Foxboro, MA - Management for the New England Patriots reportedly plans to terminate its superstar quarterback, Tom Brady, in the coming weeks and replace him with a team of "floating quarterbacks."
The team will test a concept loosely based on "getting rid of the middle man" by having the team's Center toss the football directly to any player. That player can then make the choice to run or pass the ball, or if he is in trouble, to just stand there and scream. The new position will be called "floating quarterback" and the plan is expected to save the team millions of dollars in compensation.
It is believed that some of the salary savings will trickle down to the fans, at a rate of $.10 per ticket, and the remainder will be distributed to the other players through bonuses.
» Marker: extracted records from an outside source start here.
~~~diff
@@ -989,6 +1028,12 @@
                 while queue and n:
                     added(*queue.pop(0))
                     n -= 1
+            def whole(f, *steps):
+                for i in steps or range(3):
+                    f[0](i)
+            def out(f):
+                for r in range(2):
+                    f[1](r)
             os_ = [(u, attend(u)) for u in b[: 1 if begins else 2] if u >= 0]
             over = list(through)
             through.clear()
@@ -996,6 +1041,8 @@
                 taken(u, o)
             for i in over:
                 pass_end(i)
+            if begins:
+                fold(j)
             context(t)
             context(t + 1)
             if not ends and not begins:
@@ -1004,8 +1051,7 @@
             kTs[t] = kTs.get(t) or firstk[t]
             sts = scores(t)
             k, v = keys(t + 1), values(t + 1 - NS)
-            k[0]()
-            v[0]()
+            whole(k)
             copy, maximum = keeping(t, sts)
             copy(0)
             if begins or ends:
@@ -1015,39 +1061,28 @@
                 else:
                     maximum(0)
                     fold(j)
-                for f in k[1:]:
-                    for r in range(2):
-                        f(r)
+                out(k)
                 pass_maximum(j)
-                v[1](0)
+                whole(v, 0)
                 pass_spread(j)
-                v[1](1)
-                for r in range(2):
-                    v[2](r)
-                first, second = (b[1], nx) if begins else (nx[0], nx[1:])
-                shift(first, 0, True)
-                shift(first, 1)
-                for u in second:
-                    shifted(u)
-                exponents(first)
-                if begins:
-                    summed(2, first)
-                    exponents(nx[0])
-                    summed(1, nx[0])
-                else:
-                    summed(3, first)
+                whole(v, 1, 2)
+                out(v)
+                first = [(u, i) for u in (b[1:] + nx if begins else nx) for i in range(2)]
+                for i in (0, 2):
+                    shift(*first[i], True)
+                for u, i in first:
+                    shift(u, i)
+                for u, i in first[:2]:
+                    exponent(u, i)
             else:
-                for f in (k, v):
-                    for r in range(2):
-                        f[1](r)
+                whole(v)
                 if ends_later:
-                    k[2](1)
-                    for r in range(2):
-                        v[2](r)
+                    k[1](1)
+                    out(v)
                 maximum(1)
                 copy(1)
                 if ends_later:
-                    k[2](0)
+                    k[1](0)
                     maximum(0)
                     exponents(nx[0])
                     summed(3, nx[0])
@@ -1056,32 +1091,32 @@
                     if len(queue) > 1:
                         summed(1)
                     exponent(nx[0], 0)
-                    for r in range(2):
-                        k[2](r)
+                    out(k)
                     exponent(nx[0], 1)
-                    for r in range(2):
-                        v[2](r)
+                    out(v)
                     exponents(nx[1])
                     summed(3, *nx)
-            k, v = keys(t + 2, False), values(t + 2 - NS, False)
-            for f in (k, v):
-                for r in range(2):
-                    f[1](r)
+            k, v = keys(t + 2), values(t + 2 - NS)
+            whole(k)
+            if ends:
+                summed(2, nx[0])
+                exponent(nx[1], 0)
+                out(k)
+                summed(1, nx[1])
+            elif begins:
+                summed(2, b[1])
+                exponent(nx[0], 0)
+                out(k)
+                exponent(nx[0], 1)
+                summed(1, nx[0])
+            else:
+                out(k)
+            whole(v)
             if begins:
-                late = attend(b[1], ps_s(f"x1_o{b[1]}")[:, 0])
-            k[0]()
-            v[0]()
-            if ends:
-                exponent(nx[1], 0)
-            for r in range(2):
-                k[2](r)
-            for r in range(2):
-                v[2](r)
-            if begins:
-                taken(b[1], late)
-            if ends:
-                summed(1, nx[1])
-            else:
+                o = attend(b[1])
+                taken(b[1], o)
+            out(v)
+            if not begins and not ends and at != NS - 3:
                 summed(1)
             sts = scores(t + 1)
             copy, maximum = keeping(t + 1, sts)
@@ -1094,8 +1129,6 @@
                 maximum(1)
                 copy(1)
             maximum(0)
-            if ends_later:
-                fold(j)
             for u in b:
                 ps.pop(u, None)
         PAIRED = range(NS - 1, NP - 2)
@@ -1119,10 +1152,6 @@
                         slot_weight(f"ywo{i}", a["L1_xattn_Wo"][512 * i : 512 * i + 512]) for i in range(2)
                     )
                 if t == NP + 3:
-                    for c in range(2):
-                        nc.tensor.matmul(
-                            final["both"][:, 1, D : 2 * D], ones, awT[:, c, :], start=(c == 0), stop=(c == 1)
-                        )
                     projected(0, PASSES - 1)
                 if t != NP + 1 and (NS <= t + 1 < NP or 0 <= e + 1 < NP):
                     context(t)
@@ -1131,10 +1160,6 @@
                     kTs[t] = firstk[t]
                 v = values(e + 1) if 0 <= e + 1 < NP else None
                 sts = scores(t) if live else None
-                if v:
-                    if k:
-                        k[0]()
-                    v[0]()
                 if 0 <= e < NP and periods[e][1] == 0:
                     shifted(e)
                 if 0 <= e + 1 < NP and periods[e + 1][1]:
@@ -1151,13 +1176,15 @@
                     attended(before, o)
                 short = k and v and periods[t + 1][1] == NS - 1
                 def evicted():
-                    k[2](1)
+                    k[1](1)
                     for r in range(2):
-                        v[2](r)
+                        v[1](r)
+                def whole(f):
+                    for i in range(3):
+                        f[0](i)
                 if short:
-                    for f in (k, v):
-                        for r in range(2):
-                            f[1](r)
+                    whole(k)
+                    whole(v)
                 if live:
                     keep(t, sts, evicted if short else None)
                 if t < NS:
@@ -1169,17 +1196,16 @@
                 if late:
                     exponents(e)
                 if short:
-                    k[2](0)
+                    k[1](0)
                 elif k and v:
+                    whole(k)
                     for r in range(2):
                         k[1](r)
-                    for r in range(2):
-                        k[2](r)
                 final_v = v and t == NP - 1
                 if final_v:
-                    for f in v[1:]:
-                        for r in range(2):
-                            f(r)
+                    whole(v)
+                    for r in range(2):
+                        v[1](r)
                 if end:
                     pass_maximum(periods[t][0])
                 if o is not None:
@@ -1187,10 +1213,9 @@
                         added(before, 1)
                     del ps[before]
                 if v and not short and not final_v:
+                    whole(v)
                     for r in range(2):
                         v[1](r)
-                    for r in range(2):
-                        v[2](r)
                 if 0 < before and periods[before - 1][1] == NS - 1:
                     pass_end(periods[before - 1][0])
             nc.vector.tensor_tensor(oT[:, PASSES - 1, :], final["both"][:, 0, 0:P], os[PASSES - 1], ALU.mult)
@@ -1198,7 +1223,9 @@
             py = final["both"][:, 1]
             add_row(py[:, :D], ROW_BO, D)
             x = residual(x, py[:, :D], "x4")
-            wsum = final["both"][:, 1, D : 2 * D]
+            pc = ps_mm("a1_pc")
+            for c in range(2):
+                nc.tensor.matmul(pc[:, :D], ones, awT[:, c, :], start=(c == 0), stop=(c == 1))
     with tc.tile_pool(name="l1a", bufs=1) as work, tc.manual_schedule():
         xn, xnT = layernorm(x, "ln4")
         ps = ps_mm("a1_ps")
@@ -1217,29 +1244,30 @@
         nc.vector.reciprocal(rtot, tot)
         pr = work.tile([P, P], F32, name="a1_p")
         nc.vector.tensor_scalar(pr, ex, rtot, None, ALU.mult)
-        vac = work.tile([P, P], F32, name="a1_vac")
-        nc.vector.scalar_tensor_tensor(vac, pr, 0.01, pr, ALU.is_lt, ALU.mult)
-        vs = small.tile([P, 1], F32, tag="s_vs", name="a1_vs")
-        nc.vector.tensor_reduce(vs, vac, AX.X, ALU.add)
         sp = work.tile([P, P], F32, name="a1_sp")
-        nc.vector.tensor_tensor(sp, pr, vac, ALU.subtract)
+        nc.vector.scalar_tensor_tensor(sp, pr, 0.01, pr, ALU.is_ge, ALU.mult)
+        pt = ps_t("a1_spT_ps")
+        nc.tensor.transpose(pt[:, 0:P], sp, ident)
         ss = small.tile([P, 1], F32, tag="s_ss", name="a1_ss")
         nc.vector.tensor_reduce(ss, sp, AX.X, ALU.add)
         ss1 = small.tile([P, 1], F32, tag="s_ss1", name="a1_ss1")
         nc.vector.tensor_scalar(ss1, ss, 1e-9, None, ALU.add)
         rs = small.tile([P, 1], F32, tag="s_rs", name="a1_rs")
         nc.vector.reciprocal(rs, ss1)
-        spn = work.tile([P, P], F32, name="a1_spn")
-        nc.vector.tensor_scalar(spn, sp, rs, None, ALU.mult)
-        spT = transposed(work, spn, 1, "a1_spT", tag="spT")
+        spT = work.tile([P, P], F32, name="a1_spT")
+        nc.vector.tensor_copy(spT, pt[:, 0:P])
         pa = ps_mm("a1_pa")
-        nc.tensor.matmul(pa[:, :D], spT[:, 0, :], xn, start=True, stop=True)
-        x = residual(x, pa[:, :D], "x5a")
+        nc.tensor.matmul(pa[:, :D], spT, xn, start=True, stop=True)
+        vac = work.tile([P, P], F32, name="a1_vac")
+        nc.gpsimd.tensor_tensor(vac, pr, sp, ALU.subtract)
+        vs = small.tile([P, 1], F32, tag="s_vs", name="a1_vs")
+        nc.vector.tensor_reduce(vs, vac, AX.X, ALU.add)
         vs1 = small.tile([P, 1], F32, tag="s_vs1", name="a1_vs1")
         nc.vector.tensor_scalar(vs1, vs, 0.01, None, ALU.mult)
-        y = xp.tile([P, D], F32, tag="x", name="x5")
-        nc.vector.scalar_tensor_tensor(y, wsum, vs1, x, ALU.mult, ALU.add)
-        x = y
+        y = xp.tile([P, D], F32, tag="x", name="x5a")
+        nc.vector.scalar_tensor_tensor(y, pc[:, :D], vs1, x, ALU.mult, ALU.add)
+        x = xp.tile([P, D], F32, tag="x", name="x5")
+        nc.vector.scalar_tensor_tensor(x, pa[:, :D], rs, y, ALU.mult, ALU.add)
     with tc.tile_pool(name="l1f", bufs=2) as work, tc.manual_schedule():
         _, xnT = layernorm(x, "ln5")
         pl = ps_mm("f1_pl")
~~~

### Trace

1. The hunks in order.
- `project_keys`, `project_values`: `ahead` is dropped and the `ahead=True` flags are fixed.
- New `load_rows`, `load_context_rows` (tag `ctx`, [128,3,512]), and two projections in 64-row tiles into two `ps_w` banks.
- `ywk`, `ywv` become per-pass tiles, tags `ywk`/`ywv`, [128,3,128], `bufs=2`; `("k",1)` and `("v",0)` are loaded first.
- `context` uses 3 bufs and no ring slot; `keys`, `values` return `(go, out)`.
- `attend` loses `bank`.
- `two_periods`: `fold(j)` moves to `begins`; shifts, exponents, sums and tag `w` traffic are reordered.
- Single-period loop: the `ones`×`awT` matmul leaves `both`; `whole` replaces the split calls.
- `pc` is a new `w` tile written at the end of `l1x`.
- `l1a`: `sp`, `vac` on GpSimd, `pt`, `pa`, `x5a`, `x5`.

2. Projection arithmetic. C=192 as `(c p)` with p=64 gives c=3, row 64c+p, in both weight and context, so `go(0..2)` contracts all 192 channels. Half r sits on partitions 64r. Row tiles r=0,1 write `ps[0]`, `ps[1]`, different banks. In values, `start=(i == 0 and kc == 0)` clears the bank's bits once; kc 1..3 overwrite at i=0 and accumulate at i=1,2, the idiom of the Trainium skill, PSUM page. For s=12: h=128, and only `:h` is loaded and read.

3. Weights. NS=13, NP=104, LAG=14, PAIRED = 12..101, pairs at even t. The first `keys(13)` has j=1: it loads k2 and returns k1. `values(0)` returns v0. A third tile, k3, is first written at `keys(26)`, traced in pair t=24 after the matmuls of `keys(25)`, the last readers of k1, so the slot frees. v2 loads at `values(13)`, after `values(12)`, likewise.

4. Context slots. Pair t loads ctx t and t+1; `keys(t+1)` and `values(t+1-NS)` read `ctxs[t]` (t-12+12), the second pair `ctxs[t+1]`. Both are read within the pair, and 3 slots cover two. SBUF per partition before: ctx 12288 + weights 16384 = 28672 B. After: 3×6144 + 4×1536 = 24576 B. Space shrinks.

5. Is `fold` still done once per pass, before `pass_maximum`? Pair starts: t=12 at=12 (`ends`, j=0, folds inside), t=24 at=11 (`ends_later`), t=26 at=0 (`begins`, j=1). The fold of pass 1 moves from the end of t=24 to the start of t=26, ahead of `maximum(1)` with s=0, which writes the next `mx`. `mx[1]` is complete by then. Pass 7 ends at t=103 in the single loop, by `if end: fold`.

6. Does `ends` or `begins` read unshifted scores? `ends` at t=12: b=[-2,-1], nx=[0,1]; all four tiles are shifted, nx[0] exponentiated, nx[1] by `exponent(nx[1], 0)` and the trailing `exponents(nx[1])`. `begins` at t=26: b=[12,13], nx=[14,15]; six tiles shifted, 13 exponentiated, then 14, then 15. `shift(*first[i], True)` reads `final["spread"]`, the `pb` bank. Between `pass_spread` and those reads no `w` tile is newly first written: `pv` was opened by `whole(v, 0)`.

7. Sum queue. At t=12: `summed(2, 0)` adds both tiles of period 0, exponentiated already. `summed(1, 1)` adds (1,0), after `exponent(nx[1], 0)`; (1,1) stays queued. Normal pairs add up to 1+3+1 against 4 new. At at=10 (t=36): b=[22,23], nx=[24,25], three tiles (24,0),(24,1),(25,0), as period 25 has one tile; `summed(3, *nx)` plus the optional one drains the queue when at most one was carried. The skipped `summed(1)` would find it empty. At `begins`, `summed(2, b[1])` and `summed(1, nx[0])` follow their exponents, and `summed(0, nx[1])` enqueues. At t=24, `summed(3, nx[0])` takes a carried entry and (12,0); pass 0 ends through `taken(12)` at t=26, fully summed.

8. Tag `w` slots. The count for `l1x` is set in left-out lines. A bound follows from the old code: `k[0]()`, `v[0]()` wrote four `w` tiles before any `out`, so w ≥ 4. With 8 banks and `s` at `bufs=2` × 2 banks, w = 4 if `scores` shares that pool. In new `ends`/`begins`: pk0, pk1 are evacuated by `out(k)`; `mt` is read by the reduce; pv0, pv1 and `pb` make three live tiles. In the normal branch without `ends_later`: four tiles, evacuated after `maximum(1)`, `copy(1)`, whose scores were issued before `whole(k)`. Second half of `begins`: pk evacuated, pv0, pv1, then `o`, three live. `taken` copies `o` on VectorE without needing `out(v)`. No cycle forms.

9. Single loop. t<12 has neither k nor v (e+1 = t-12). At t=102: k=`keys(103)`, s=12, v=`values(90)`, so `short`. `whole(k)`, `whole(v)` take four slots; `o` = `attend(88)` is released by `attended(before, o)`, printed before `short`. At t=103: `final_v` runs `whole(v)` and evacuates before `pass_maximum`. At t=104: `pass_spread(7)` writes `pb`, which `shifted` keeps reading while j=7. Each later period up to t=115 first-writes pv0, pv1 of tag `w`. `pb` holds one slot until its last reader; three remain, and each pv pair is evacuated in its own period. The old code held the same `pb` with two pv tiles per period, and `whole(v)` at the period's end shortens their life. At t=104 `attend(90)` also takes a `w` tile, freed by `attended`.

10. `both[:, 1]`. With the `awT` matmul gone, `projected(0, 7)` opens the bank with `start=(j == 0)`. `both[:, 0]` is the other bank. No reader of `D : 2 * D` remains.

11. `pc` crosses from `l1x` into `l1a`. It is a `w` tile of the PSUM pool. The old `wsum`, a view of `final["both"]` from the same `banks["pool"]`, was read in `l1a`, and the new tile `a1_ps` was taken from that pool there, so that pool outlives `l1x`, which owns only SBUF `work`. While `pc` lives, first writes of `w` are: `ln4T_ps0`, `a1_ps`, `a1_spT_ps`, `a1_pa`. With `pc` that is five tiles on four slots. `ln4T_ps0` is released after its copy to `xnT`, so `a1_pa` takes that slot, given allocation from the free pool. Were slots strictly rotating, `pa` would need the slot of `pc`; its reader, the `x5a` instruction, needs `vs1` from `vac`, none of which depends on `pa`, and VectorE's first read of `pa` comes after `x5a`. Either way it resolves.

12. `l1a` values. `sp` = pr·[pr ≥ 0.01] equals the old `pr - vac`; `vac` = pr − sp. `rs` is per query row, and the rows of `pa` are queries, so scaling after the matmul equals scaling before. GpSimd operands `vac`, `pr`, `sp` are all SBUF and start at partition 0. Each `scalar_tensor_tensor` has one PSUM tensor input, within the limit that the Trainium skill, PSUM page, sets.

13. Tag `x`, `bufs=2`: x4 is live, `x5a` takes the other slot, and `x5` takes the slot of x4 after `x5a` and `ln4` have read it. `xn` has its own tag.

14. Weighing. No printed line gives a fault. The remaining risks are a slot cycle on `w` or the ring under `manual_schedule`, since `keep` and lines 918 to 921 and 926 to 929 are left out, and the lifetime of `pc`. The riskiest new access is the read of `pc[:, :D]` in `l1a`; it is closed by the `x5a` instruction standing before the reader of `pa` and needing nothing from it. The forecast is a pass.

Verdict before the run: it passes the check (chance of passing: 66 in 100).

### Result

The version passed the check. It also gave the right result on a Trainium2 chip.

Coach Bill Belichick stated, "All our quarterbacks will be terminated immediately so that they can continue to pursue modeling careers. Frankly, they were a bunch of wusses, with Tom's balls leading us to Deflategate and a four game suspension, and our other two QB's whose names I barely remember getting injured after just one game each, for that kind of money, give me a break."
The Patriots are the first team to try out the "floating quarterback" concept. The team has proven that even without Brady, they win games.
Stated Patriots Center David Andrews, "So, I just toss the friggin' ball under my legs to whoever I want and they just go with it. I'm down with that. Four downs even."
No comment from Tom Brady, who is in Italy during his suspension on a photo shoot with spouse and model Gisele Bundchen. Brady is rumored to be interested in a professional baseball career and has consulted with Tim Tebow on the matter, according to sources.